Mexican Beef Pot Roast

45 mins
Serves 4-6
  • La Banderita street tacos, to serve
  • Coriander, to serve
  • Sour cream, to serve
  • 2 white onions, finely chopped

Pot Roast

  • 1.5kg round beef roast, tied (or chuck beef roast)
  • 1 brown onion, sliced
  • 4 whole cloves garlic, bruised
  • 1 large red capsicum, sliced
  • 1 tsp cumin seed, crushed
  • 1 tsp. coriander seeds, crushed
  • 1 tbsp smoked paprika
  • 1 tsp dried oregano
  • 2 tbs chipotle chilli in adobo sauce
  • 1 tsp tomato paste
  • 1/4 cup apple cider vinegar
  • 2 tsp maple syrup
  • 1.2L beef stock (or enough to almost cover roast)
  • Pre heat the oven to 160C.
  • Heat oil in a heavy based casserole pot over a medium to high heat.
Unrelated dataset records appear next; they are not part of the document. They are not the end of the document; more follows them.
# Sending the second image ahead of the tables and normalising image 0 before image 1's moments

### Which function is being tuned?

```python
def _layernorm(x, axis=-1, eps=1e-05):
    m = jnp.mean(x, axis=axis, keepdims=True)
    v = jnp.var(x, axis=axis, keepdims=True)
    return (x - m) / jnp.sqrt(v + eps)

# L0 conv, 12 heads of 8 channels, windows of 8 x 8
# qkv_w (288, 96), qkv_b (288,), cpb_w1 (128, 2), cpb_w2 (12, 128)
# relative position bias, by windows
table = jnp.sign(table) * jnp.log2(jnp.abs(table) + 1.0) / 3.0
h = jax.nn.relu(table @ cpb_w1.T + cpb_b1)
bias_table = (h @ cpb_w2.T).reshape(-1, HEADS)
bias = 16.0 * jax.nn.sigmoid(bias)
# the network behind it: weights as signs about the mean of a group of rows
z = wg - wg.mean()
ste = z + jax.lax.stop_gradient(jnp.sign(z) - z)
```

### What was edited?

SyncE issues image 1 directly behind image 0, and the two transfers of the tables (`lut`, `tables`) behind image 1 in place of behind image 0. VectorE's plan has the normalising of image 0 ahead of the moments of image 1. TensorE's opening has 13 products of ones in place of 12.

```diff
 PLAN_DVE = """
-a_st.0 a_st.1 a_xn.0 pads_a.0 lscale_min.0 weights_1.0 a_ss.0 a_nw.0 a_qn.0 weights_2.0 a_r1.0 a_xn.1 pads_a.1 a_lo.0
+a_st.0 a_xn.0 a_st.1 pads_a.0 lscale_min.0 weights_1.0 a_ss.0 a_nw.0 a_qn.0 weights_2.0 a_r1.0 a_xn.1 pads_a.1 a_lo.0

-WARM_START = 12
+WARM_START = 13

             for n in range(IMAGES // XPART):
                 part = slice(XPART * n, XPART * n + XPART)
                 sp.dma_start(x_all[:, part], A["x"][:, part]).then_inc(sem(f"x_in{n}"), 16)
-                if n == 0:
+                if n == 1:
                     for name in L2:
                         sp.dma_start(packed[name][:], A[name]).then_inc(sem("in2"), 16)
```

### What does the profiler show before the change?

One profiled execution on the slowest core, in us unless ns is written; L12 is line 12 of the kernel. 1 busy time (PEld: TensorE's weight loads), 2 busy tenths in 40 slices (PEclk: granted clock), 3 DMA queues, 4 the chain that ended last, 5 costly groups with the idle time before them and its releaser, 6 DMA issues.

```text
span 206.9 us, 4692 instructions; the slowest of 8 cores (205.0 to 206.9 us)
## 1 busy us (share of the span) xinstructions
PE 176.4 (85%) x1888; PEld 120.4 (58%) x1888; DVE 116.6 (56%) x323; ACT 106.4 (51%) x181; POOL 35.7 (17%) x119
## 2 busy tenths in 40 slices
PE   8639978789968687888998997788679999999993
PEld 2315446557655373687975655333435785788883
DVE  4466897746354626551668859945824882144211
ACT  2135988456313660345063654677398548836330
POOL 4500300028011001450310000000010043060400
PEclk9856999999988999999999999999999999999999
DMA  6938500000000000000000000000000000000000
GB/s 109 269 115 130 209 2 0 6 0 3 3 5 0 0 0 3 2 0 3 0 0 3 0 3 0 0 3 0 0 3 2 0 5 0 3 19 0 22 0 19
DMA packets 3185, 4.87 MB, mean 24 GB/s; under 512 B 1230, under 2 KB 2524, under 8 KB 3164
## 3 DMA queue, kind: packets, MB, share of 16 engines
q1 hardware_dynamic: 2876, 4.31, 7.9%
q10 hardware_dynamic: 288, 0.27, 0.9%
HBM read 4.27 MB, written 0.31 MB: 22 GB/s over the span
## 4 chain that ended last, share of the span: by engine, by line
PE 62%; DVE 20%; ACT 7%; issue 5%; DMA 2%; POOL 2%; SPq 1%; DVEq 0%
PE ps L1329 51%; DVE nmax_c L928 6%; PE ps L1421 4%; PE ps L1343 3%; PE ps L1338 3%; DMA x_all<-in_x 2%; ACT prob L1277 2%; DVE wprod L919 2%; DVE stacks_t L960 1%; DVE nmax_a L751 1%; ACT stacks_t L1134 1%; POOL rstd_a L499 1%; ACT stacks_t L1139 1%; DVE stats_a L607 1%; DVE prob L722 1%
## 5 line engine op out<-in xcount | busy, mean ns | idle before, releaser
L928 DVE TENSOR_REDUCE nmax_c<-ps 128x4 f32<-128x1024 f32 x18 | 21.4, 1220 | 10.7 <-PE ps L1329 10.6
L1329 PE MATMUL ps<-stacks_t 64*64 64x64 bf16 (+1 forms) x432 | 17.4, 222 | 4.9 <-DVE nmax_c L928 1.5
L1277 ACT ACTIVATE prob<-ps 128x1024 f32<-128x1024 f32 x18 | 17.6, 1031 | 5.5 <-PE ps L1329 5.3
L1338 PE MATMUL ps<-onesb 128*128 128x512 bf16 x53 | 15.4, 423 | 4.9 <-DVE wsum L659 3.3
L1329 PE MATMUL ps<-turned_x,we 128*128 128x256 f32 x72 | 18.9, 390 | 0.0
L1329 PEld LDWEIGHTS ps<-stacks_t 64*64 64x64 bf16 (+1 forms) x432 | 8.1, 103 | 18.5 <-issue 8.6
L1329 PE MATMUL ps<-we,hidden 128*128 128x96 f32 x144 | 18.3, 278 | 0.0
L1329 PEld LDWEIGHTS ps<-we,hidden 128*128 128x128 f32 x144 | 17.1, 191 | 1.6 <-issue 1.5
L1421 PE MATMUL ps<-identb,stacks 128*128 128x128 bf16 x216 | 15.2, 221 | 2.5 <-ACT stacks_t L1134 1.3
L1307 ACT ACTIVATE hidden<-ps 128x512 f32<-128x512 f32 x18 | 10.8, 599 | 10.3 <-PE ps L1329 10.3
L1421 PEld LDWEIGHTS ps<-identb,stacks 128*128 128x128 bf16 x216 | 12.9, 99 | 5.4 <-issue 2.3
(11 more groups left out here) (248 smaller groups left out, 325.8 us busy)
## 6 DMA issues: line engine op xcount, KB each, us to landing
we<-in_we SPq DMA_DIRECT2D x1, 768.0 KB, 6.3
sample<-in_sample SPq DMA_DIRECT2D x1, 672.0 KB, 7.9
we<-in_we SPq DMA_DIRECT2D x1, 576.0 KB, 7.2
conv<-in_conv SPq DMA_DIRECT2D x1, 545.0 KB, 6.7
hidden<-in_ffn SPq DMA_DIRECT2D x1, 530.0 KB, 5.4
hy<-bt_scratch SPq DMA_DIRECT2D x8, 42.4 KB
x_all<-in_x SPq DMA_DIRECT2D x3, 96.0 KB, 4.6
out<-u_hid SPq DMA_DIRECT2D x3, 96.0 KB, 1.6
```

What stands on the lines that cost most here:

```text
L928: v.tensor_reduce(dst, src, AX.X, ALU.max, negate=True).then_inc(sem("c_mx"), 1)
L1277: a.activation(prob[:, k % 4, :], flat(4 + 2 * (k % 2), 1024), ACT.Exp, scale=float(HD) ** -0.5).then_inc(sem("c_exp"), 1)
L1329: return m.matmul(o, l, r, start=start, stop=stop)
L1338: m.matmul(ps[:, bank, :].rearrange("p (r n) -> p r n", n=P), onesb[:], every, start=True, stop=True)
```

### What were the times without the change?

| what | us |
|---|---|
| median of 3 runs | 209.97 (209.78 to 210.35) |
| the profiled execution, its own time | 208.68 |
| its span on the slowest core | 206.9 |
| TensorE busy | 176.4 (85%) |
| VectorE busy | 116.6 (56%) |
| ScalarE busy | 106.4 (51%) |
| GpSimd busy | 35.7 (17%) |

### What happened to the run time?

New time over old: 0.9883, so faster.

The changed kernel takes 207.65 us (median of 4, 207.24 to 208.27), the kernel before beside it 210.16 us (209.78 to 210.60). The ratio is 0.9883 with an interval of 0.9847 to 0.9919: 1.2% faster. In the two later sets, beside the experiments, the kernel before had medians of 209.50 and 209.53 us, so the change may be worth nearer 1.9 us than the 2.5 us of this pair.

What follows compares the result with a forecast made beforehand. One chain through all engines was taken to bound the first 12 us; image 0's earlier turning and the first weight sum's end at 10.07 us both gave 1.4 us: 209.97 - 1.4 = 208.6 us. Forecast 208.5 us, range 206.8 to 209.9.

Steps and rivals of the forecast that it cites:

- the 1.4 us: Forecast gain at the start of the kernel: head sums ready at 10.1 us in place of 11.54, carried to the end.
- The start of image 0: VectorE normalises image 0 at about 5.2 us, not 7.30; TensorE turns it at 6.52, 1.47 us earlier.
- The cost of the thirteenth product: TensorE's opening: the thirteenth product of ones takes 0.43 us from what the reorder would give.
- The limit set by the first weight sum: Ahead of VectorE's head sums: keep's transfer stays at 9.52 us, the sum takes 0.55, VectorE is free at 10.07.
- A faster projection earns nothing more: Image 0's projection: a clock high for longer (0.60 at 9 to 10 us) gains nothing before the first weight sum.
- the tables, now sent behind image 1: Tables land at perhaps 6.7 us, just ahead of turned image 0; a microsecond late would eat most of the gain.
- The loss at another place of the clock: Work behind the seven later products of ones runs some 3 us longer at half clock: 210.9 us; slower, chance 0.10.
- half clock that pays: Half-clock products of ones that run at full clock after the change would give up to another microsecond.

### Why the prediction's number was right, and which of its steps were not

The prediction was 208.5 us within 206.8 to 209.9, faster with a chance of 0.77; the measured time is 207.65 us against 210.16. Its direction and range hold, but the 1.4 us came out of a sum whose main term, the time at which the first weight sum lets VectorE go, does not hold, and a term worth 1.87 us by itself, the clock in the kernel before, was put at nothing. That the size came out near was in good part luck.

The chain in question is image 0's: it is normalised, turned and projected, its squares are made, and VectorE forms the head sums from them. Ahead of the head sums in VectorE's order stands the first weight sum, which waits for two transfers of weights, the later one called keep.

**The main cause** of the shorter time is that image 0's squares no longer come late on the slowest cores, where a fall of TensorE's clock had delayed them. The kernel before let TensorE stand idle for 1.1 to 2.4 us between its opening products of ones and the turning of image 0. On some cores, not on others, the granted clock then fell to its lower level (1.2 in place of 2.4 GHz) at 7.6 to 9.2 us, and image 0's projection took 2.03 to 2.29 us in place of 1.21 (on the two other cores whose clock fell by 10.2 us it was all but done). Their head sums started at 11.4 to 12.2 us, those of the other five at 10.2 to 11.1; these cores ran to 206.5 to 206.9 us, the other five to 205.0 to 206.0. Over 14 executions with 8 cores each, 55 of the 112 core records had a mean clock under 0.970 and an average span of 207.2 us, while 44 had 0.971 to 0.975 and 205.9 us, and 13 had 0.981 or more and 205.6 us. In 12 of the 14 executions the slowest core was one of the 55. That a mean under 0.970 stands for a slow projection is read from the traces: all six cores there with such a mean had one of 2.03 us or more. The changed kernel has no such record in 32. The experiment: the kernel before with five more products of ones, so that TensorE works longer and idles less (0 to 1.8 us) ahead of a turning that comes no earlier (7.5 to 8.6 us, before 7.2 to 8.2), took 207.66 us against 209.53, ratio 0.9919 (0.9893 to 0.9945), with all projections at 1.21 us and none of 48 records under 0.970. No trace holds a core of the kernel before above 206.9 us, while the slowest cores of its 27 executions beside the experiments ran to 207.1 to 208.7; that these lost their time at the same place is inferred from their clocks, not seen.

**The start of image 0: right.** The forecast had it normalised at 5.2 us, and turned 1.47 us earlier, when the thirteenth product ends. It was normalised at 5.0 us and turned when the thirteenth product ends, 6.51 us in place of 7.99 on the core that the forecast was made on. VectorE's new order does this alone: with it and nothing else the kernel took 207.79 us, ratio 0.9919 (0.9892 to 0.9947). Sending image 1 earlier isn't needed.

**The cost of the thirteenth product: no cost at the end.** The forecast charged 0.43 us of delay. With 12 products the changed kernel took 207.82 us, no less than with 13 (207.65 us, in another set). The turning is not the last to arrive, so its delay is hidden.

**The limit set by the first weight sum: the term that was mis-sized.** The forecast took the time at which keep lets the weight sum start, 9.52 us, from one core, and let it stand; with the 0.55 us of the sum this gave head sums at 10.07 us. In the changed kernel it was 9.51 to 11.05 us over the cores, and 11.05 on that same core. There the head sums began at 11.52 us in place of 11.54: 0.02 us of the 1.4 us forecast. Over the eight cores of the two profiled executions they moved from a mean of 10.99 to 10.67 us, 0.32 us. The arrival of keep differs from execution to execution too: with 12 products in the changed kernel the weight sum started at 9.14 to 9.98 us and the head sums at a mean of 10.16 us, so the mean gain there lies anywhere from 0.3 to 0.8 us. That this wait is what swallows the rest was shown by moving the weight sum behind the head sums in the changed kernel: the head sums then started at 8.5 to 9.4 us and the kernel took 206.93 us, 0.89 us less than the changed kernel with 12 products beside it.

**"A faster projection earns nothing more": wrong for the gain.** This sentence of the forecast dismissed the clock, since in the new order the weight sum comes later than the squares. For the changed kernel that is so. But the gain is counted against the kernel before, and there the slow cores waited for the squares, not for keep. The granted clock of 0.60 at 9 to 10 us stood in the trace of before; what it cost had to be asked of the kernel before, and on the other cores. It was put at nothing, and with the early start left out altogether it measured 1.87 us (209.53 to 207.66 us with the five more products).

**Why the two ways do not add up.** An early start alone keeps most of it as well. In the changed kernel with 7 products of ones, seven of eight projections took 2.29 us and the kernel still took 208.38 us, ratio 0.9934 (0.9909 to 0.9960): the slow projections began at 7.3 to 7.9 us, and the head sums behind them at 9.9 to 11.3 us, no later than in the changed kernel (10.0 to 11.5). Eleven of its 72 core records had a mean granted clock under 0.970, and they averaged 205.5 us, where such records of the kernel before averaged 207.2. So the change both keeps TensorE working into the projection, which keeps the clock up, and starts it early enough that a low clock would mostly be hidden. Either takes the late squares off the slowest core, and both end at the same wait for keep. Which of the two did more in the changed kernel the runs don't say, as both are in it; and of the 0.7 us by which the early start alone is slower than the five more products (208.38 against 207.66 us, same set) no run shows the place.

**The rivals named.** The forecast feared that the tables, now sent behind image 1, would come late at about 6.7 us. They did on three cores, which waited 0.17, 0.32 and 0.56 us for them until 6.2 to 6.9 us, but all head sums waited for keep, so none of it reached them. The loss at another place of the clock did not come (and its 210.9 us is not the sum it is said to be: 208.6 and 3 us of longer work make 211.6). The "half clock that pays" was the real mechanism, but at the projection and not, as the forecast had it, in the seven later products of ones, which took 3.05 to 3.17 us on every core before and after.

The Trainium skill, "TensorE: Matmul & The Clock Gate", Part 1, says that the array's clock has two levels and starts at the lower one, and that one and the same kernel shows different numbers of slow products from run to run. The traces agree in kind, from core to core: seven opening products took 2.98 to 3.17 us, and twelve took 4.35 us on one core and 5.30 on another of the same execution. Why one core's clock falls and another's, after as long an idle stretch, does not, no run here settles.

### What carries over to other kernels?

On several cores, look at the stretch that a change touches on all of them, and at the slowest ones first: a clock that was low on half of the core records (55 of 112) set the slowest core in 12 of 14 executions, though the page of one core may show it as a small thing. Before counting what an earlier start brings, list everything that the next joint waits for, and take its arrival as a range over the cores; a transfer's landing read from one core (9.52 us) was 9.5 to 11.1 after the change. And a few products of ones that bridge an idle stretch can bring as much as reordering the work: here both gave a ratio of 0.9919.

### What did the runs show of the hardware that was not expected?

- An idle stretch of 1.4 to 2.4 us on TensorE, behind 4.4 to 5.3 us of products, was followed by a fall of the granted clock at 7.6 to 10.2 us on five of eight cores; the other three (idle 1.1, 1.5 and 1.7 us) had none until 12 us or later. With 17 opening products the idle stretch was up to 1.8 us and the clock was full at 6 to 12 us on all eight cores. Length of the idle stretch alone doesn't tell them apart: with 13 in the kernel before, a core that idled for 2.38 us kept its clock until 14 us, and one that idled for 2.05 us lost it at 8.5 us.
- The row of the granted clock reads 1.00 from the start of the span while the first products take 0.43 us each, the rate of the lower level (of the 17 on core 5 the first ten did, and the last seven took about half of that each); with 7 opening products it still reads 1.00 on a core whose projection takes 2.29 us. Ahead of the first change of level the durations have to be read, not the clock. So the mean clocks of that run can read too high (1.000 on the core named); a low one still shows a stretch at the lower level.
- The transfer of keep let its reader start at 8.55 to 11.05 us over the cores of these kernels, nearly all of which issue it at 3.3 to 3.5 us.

Season the meat with salt and brown the all over, then remove and set aside.
  • Add the onions, capsicum and garlic and sauté until soft and golden. Add the spices, oregano and chipotle in adobo sauce and cook for minute, then add the tomato paste, vinegar, maple syrup and stock.
  • Return the meat and cover with a piece of baking paper followed by the lid. Cook for 2 hrs or until tender.
  • Remove meat from pot and reduce the cooking liquid by a half or until thicker and rich. Cut off string from around the meat and slice or shred. Fold meat through sauce.
  • Serve with pot roast with warmed tortillas, sour cream, onions and coriander.